Tak heran jika Badan Ekonomi Kreatif (Bekraft ) melalui Deputi Infrastruktur selalu menjadikan Surabaya sebagai salah satu tuan rumah penyelenggaraan Bekraft Developer Day (BDD) dalam tiga tahun terakhir. Termasuk pada Minggu (1/7) di Hotel JW Marriot Surabaya . Animo yang tinggi dari para Developer dan calon developer mengikuti  BDD terlihat dari jumlah peserta yang selalu melebihi dari 1000 orang.

“Hal tersebut menunjukkan antusiasme  warga  untuk upgrade skill. Sehingga diharapkan akan muncul talenta-talenta baru dari kota Surabaya,” ucap Deputi  Infrastruktur  Bekraft  Hari Sungkari.

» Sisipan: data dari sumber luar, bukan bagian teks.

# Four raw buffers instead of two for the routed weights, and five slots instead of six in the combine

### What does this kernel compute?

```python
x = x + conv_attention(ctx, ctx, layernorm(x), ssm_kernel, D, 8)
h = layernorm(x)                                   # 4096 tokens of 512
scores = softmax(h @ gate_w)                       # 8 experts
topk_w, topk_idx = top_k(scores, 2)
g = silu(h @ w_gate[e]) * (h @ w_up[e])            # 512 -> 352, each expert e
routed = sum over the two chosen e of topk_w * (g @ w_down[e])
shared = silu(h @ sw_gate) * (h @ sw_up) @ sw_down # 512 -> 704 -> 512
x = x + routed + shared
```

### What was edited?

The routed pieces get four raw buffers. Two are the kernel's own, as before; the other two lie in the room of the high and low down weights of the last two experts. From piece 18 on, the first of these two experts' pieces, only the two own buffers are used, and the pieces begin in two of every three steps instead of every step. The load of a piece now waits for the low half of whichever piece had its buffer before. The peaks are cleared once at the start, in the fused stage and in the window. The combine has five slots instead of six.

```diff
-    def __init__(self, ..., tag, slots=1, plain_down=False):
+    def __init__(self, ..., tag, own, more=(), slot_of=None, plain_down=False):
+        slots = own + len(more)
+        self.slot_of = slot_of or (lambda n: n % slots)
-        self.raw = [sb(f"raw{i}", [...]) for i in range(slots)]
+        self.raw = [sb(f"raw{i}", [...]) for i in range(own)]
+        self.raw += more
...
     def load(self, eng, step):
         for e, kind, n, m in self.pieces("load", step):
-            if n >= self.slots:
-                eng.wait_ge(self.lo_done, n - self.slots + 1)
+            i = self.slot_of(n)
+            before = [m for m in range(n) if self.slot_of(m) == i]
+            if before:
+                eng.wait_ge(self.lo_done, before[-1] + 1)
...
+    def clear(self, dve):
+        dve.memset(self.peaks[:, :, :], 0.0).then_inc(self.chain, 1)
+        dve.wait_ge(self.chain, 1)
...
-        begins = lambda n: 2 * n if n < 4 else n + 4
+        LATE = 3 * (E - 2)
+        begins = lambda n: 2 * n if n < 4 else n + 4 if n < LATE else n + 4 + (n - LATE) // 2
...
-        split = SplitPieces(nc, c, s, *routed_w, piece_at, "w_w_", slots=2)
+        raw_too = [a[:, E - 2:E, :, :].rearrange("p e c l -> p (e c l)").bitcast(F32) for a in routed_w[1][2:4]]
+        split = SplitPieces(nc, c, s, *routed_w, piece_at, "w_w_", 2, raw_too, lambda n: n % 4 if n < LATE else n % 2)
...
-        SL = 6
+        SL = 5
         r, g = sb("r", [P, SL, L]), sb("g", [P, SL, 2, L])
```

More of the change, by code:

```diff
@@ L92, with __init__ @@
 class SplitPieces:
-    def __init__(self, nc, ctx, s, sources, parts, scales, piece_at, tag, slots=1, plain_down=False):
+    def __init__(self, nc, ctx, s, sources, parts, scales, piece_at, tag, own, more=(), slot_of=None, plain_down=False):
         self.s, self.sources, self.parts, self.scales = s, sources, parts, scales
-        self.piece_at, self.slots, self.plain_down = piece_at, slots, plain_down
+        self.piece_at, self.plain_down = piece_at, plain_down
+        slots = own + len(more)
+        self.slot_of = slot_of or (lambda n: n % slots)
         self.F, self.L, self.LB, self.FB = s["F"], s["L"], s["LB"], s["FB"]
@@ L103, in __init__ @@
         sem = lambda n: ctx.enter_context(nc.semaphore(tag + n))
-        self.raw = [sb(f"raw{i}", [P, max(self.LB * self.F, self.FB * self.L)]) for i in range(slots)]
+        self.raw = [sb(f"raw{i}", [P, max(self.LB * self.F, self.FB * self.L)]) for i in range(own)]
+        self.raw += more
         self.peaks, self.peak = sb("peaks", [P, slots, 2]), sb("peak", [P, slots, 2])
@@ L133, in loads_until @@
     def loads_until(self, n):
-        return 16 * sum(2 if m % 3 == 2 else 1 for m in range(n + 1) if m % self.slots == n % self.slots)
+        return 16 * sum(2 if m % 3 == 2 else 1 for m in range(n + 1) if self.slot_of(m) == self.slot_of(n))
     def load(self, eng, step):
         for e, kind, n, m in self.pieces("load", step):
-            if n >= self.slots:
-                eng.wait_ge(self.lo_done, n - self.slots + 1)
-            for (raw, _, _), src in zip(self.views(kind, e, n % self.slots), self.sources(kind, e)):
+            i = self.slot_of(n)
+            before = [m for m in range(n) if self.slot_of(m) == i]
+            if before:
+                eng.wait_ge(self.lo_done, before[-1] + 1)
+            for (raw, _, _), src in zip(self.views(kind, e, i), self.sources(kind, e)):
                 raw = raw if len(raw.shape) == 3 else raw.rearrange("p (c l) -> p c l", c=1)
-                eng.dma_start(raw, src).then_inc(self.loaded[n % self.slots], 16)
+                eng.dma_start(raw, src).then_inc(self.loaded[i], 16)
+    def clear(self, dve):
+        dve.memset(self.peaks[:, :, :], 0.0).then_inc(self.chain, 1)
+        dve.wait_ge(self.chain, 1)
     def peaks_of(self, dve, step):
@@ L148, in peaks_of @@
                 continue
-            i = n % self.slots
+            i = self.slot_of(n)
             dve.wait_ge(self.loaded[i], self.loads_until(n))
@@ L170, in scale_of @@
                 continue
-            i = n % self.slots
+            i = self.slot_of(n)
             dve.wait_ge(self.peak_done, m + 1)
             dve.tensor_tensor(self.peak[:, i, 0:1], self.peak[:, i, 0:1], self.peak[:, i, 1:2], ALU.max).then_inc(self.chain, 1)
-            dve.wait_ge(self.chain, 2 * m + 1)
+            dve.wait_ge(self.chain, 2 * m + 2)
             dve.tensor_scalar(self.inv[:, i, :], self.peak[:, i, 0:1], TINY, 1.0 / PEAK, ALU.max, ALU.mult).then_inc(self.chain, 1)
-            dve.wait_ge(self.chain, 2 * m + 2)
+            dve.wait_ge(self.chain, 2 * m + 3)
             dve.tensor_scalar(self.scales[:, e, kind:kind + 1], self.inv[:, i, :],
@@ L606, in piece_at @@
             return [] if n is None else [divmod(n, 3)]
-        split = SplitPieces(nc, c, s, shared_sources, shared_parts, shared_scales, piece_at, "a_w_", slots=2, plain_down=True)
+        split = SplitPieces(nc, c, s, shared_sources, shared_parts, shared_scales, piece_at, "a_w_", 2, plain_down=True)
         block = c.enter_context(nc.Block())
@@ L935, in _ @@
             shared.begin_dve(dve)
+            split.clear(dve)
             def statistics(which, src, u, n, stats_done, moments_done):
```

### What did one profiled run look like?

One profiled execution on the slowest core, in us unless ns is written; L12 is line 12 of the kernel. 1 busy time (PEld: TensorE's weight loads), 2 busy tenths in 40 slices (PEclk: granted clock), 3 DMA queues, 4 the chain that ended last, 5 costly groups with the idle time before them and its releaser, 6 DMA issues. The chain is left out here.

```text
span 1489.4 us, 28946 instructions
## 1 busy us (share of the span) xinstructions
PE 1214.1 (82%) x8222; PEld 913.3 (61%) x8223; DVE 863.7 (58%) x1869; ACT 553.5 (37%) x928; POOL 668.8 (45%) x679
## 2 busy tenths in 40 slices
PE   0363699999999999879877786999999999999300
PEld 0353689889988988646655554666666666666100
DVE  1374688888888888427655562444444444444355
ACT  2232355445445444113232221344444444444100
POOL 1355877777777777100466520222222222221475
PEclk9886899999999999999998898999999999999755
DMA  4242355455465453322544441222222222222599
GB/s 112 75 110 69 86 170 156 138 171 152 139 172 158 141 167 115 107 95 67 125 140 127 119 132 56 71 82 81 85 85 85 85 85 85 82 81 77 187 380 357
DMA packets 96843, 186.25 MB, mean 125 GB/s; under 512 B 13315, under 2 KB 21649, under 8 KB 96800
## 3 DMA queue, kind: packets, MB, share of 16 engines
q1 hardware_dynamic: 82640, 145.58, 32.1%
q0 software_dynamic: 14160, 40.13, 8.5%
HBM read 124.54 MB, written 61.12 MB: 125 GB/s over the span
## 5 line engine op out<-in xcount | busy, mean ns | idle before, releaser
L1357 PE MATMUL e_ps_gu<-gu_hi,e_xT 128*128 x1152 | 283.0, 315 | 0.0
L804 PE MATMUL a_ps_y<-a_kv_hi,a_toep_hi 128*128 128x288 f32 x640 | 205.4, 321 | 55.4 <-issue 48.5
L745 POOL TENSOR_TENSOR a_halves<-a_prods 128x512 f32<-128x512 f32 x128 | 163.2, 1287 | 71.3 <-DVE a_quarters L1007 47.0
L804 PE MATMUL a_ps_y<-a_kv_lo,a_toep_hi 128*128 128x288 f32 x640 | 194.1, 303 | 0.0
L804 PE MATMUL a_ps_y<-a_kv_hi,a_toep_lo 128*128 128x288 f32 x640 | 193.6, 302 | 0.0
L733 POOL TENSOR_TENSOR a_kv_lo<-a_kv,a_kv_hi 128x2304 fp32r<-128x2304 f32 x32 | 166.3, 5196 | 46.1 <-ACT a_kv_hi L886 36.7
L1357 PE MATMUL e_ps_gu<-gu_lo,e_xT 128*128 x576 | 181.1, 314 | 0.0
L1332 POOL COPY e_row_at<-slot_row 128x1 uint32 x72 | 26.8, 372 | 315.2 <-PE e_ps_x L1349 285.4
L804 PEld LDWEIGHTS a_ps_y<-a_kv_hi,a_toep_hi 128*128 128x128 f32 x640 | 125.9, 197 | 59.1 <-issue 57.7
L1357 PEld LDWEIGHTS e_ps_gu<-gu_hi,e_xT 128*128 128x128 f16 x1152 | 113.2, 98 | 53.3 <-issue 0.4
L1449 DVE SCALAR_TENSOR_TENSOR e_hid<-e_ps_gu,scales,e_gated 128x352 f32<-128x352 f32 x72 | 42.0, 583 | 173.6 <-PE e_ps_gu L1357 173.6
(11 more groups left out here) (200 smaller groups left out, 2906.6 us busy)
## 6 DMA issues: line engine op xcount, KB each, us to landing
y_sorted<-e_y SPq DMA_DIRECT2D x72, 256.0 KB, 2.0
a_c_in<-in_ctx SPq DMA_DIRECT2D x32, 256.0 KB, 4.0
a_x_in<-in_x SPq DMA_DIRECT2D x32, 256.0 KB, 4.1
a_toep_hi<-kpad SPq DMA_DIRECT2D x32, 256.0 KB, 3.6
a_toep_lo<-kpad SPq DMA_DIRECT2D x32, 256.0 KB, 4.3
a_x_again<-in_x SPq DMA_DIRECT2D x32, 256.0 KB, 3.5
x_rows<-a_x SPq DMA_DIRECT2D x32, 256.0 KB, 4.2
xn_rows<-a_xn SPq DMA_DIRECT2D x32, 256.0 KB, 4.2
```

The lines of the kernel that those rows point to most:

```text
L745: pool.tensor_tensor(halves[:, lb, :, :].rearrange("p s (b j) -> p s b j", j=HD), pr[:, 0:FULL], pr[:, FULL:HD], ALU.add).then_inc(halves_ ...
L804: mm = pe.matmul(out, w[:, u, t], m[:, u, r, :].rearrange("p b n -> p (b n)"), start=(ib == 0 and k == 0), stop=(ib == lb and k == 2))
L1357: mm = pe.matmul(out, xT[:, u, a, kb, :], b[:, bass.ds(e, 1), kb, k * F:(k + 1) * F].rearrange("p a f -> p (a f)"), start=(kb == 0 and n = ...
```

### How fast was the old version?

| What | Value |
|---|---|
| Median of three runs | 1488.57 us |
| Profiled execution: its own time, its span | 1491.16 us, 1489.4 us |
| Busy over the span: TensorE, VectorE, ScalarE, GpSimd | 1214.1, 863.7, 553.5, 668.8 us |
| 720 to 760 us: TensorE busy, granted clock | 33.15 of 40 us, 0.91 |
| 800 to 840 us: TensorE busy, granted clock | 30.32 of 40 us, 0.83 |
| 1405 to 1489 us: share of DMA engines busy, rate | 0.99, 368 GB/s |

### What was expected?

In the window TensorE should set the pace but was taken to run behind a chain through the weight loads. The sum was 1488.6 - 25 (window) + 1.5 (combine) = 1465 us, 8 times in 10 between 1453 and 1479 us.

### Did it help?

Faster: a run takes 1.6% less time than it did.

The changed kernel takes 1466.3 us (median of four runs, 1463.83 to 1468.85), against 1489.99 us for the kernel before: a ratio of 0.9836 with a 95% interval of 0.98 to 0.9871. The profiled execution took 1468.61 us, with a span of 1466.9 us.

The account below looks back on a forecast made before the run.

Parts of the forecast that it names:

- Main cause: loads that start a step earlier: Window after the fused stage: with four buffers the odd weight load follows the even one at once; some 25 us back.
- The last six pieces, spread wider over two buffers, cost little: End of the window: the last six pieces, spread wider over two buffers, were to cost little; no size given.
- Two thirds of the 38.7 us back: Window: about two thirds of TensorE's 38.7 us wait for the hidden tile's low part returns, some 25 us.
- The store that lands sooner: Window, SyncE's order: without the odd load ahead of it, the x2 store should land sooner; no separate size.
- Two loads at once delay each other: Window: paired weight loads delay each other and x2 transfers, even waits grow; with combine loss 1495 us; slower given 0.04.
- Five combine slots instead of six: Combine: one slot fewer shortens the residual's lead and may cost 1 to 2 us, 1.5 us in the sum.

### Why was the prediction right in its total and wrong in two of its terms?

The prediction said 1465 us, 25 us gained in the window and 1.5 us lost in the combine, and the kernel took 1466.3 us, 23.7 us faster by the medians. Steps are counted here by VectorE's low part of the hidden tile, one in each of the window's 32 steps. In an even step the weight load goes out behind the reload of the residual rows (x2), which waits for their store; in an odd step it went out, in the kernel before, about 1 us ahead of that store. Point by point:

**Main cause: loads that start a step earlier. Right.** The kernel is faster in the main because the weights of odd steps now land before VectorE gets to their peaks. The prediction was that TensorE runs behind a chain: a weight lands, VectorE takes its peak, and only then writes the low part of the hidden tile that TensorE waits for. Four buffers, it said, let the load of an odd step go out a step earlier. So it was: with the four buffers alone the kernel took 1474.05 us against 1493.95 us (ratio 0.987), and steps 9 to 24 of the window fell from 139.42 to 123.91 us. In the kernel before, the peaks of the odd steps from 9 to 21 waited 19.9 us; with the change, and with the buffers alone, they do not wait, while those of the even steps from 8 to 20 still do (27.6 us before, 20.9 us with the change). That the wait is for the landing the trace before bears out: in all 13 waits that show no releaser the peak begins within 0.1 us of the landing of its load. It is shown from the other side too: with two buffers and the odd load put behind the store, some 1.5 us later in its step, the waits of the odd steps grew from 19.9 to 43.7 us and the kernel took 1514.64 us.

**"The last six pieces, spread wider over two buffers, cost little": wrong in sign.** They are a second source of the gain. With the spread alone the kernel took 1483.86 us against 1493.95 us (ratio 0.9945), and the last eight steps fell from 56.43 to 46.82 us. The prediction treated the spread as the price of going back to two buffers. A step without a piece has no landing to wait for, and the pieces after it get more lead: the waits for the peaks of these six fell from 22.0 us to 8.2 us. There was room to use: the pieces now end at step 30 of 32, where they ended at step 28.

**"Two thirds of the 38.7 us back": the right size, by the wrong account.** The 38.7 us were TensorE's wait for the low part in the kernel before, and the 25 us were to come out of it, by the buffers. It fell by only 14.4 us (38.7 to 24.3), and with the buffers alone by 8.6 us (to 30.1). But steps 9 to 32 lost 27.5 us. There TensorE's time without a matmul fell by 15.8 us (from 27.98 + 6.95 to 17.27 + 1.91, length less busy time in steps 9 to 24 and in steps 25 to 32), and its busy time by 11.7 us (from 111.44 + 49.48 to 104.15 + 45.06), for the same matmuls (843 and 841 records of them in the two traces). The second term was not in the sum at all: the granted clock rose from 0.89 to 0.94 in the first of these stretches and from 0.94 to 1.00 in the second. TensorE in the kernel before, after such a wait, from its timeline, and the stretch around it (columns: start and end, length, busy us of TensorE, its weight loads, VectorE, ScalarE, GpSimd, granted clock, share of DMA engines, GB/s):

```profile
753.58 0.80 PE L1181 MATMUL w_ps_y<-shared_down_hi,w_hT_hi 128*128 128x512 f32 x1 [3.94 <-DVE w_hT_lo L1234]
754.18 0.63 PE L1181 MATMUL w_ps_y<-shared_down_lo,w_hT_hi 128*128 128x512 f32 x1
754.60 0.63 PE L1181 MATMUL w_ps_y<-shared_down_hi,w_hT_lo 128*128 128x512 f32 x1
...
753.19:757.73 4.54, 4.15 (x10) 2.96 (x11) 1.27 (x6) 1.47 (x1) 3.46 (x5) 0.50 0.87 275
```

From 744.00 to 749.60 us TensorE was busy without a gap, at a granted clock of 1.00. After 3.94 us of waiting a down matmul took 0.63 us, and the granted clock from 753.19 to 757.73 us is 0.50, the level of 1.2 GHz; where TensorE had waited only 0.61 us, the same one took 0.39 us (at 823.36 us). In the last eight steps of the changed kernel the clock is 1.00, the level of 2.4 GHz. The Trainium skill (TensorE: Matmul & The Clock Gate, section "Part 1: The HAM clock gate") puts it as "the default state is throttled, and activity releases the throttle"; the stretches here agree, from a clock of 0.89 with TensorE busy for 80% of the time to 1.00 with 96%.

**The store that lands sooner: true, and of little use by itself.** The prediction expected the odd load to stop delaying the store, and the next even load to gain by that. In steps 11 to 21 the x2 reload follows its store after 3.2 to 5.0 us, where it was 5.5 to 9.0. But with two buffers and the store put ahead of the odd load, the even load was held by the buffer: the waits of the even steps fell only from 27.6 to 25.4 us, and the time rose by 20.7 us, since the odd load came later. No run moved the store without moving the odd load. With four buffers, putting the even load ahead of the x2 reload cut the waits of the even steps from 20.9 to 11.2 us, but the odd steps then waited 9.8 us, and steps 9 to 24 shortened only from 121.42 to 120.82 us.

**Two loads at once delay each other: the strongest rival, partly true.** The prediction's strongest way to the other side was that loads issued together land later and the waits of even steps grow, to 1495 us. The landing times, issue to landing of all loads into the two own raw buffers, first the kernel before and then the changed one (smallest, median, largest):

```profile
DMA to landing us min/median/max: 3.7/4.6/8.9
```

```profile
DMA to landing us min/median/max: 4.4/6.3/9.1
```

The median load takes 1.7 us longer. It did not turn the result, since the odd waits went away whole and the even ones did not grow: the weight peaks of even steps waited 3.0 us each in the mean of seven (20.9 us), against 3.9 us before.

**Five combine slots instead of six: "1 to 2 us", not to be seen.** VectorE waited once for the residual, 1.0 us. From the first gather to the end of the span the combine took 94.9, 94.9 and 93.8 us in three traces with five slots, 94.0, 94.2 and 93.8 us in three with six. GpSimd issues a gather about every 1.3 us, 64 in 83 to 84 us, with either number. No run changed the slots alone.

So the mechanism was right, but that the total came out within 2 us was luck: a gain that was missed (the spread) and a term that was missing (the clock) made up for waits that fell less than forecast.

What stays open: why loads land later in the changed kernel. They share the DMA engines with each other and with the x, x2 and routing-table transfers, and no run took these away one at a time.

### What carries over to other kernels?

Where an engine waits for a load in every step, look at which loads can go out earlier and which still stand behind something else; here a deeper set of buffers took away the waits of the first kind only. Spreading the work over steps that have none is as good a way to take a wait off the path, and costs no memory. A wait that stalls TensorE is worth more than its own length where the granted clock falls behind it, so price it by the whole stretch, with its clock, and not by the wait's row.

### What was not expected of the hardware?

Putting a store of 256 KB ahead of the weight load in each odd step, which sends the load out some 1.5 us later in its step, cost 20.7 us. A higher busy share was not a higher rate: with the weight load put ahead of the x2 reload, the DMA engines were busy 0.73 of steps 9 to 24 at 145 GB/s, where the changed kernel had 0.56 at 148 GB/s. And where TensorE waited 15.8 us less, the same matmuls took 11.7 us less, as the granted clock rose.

Hari melanjutkan sebanyak 654 Developer Surabaya yang terpilih dari pelaksanaan BDD sebelumnya, sedang mengikuti bimbingan secara online melalui Platform Decoding Academy. Program beasiswa tersebut kembali dibuka untuk peserta BDD Surabaya tahun ini. Upaya tersebut merupakan bentuk intervensi  pemerintah agar bermunculan produsen-produsen baru di sektor  game dan aplikasi yang berkualitas untuk berperan  dalam menggerakkan perekonomian nasional  melalui ekonomi kreatif digital. Apalagi, nilai industri game tanah air sudah menembus angka kisaran 800 juta dollar AS atau sekitar  Rp 11 triliun pada tahun 2017 dan diperkirakan akan mengalami peningkatan sebanyak 25 persen  tahun ini.

BDD Surabaya ini merupakan  yang ketiga kalinya digelar pada tahun 2018. Sebelumnya, kota Jayapura (6/5) dan kota Batam (26/3) dipilih sebagai tuan rumah. Sejumlah pembicara yang menjadi rockstar ekonomi kreatif digital tanah air akan hadir untuk menginspirasi  dan memberikan bimbingan teknis kepada para peserta  seperti CEO Educa Studio Andi Taru. Bersama Educa Studio, Andi yang sudah melahirkan 200 lebih game dengan total unduh lebih dari 20 juta kali ini menilai penting even seperti BDD untuk menciptakan sinergi dan Kolaborasi antar developer, sehingga akselerasi pengembangan ekonomi kreatif  digital Surabaya bisa terwujud.

“Menjadi momentum untuk partisipasi pemuda pemudi  Surabaya dalam mengembangkan ide idenya  dalam wujud kreasi digital yang memiliki value dalam memberikan manfaat langsung kepada masyarakat,” ujar Andi yang juga  menjabat sebagai Deputi Edukasi  Asosiasi  Game Indonesia (AGI) ini.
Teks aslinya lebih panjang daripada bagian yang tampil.